In the records below, copy the line that contains "L0_gnn_b6: float32 [256]" and each line after it, word for word, through the last.

◇ ◇ ◇ ◇

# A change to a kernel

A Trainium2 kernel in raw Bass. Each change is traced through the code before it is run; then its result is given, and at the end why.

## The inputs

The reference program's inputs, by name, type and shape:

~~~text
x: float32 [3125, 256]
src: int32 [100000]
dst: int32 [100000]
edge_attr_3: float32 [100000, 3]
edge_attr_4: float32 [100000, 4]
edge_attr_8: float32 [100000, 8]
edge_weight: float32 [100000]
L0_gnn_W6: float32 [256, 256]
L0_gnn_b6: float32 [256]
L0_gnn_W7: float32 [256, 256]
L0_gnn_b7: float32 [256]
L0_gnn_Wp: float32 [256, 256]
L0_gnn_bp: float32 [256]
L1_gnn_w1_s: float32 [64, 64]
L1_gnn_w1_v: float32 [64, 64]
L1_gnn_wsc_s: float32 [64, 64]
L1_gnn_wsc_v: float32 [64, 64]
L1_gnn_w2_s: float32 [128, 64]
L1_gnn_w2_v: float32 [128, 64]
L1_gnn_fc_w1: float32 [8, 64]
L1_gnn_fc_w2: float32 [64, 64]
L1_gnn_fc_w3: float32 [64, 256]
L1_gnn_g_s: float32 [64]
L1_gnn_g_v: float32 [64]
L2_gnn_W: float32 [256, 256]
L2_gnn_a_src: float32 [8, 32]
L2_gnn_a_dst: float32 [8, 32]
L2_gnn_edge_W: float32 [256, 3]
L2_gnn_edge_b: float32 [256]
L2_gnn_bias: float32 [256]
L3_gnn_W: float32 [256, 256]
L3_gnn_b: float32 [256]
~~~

◇ ◇ ◇ ◇

Answer section:
L0_gnn_b6: float32 [256]
L0_gnn_W7: float32 [256, 256]
L0_gnn_b7: float32 [256]
L0_gnn_Wp: float32 [256, 256]
L0_gnn_bp: float32 [256]
L1_gnn_w1_s: float32 [64, 64]
L1_gnn_w1_v: float32 [64, 64]
L1_gnn_wsc_s: float32 [64, 64]
L1_gnn_wsc_v: float32 [64, 64]
L1_gnn_w2_s: float32 [128, 64]
L1_gnn_w2_v: float32 [128, 64]
L1_gnn_fc_w1: float32 [8, 64]
L1_gnn_fc_w2: float32 [64, 64]
L1_gnn_fc_w3: float32 [64, 256]
L1_gnn_g_s: float32 [64]
L1_gnn_g_v: float32 [64]
L2_gnn_W: float32 [256, 256]
L2_gnn_a_src: float32 [8, 32]
L2_gnn_a_dst: float32 [8, 32]
L2_gnn_edge_W: float32 [256, 3]
L2_gnn_edge_b: float32 [256]
L2_gnn_bias: float32 [256]
L3_gnn_W: float32 [256, 256]
L3_gnn_b: float32 [256]
~~~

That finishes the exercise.